投資家への影響
これは、来るべくして来たのではないかなと思います。
投資家への影響としましては、当然FTTの投資家は価値下落。
限りなくゼロに近いところになってしまうので、損失をこうむります。
またFTX Earn。
先ほども言いました、仮想通貨を預けて一定の決まった利回りを得られるというものです。
それは要するに利回りを得るためにお金を預けて、そしてそのお金は集めたお金からさらに配当利息を出すことによって顧客安心させる。
典型的なポンジスキームです。
高い金利を保証するものというのは、ポンジスキームにして、新たな出資者から出資してもらったものから、既存の人たちへの配当を払う。
そして新たな出資者が現れ続けないと、どこかで行き詰まってしまうというポンジスキームの代表的なものじゃないかと思います。
こういった影響があります。
FTXの株主は、もうほぼ価値はゼロになってしまうだろう。
そもそも仮想通貨(暗号資産)の意義
このように今回様々なものを巻き込んで、崩壊しているFTX。
そもそも仮想通貨とはなんだったのか?ということを、もう1回考えてみた方がいいと思います。

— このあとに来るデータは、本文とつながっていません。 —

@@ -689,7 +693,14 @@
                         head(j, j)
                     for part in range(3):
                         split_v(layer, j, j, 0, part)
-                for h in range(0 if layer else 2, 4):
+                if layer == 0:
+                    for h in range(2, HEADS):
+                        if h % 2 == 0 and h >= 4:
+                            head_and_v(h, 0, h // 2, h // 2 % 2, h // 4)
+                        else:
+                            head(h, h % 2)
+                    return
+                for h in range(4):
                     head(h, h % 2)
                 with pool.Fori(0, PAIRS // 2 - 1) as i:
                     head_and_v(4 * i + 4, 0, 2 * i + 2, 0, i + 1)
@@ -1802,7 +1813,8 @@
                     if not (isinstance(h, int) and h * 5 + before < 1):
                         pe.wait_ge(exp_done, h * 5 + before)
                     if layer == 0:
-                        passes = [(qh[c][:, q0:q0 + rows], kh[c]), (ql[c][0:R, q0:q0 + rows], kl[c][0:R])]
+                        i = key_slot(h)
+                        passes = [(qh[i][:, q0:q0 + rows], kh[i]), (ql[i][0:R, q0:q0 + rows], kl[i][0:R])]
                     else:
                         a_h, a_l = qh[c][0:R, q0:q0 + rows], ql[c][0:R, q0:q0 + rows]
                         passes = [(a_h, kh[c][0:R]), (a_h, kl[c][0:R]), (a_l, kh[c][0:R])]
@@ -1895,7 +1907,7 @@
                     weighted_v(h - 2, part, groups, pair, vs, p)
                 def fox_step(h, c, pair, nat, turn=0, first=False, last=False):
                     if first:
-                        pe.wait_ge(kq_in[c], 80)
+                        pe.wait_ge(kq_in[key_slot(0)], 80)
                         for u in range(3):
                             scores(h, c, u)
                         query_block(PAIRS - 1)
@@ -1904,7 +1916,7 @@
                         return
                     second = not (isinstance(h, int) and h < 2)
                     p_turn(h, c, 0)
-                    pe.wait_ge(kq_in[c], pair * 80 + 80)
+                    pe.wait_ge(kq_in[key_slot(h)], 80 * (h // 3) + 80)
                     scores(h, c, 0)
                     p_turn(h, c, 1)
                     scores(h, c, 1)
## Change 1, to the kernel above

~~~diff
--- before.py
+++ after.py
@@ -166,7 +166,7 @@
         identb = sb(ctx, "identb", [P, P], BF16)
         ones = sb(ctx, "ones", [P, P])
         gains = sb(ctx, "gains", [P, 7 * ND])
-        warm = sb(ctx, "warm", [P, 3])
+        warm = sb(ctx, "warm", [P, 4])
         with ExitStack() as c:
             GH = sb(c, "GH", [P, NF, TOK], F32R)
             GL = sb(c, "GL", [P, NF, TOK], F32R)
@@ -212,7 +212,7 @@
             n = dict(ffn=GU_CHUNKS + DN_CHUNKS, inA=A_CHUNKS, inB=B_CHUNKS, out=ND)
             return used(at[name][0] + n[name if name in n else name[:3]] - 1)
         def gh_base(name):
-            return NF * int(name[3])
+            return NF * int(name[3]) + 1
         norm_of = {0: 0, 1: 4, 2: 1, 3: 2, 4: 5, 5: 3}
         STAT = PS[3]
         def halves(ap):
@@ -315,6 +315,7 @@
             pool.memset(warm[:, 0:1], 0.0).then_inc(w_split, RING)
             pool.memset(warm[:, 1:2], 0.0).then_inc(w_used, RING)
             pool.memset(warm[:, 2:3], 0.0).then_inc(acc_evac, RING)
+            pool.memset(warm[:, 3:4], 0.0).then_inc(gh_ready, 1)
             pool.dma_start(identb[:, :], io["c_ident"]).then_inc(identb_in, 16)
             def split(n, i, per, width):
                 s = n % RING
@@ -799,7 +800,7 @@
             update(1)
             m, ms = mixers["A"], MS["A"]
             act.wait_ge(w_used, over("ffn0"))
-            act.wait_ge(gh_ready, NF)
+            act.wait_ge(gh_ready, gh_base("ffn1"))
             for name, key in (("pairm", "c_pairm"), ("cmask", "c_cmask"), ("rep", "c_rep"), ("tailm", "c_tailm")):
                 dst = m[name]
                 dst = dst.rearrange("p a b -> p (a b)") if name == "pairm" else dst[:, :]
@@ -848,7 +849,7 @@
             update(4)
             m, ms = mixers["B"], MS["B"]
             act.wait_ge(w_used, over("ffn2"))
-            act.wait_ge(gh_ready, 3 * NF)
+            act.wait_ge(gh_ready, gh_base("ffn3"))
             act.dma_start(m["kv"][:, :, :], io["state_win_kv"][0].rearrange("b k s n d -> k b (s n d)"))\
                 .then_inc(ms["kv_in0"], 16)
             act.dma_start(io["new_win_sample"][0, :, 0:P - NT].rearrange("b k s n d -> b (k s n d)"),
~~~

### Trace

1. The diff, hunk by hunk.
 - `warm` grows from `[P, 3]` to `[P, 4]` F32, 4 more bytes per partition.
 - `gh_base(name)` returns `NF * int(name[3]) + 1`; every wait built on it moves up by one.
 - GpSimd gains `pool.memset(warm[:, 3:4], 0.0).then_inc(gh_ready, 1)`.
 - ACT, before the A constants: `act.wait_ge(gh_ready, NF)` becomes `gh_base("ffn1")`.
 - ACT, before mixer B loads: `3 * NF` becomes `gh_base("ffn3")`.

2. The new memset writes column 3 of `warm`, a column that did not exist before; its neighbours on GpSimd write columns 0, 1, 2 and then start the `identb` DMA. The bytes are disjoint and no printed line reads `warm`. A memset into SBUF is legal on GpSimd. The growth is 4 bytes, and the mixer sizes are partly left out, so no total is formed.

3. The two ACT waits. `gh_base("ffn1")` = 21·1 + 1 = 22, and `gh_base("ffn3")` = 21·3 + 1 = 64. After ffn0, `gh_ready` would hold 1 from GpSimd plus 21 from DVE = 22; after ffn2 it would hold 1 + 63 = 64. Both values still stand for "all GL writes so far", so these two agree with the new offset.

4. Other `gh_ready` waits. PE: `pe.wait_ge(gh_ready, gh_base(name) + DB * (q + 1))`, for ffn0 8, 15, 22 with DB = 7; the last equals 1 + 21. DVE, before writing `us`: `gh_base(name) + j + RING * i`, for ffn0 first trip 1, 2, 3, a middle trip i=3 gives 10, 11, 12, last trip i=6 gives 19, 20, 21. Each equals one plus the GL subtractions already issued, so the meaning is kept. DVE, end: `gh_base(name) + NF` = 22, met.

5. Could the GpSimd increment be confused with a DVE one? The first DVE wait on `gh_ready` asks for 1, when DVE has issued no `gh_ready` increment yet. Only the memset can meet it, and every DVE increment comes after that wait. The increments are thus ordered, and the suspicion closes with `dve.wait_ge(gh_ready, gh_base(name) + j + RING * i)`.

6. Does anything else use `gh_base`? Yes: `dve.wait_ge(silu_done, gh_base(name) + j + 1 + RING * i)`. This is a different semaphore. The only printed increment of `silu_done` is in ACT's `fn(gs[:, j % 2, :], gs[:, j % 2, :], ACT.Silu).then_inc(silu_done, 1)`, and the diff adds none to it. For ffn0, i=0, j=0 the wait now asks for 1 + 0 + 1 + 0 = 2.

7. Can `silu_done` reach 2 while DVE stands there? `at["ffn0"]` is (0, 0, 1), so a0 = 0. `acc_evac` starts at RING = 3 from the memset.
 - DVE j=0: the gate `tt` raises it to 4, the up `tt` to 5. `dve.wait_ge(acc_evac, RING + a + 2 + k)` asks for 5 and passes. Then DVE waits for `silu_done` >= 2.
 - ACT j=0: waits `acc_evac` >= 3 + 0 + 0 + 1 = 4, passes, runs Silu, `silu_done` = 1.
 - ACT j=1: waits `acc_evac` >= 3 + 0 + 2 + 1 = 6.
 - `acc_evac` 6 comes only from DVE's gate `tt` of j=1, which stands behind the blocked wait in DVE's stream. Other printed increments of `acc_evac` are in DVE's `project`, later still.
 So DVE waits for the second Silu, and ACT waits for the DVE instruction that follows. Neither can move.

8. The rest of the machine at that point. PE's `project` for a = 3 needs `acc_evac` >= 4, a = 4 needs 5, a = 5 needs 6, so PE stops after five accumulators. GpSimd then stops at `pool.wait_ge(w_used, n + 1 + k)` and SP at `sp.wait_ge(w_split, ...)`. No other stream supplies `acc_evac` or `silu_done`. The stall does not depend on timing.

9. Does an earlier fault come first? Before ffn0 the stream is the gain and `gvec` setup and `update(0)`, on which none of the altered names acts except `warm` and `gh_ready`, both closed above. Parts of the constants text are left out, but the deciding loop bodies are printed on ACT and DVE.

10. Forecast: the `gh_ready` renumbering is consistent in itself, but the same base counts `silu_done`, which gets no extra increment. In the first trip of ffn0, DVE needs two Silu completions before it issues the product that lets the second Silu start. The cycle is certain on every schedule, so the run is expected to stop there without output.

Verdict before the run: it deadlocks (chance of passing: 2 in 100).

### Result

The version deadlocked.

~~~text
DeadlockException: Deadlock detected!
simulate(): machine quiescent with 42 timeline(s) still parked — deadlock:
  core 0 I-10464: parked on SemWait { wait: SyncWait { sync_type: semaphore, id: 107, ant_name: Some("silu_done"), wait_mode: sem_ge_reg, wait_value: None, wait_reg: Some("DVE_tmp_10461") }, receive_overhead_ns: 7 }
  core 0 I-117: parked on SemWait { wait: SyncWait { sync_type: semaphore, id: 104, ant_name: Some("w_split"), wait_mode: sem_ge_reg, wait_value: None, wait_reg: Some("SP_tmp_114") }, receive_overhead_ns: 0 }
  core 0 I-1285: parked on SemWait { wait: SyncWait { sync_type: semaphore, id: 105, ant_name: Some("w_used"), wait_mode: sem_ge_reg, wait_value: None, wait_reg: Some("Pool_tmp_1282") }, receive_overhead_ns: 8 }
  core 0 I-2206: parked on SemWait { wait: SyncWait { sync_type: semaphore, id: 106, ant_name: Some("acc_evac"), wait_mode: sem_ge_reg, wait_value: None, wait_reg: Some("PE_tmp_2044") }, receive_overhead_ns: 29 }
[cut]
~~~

これはあくまでも、現行通貨の代替手段であると考えています。
ドルとか円、そもそもそういう通貨があることがややこしい。
世界共通でデジタルで使えばいいじゃないか、交換・価値貯蔵手段として。
デジタルの手段があったら、いろいろなものが確かに便利になる。
あるいはスムーズになる可能性を秘めているのです。
しかもそれは、誰かが決める、アメリカ政府が決めるとか、日本政府が決めるという話ではなくて、ブロックチェーンという仕組みによって、状況が担保されるものである。
そこは私も非常に評価しています。
ただしそれはブロックチェーンをしっかりと使っているから意味のあることであって、発行主体がいないことがメリット。
トークンの仕組みは、そもそも何かおかしいというところがあるわけです。
ブロックチェーンの仕組み乗っかって、何かの主体が発行するという、一時期ICO(イニシャルコインオファリング)みたいなのが流行りました。
トークンとICOはイコールです。
そこからしてちょっとイカサマだと見えるわけです。
発行主体がいないからこそ、厳密な仕組みがあるのが特徴なのですが、ちゃんとやってるのはBitcoinやイーサリアムぐらいなのです。
それ以外のいわゆるアルトコインと言われるものは、正直なんのこっちゃというところがあります。
Bitcoinに関しても、本来価格が上がり続けるという代物ではなくて、利息を生むものでもないですし、何か成長するものでもありません。
あくまで価値を担保するためのものというのがBitcoinの本質的な考え方です。
だから少なくとも投機、お金を増やすために持つものではないというのが仮想通貨ではないかと思います。
メリットとしては、ブロックチェーンによって取引記録もあわせて、ブロックチェーン上に残るのです。
それが革新的。
それは取引コストの省略、為替を動かしたりとか、あるいは銀行を通じて取引手数料取られる必要がないというのは大きなメリットです。
NFTとか所有権(芸術作品の所有権)などをブロックチェーン上に記録して、取引記録を残すことができる。
これは大きなメリットなのですが、それを仮想通貨の上にさらに仮想通貨、トークンを乗っけて取引する意味がわからないというのが正直なところです。
BitcoinならBitcoinでいいじゃないかというところはあるのですが、それをわざわざBitcoinとイーサリアムの仕組みに乗っけて、仮想通貨を作る理由というのは何か後ろ暗いと感じざるを得ないところがあるわけです。
本来の使い方をすれば革新的なのですが、現状は詐欺的な商品やマルチ商法として使われている状況があります。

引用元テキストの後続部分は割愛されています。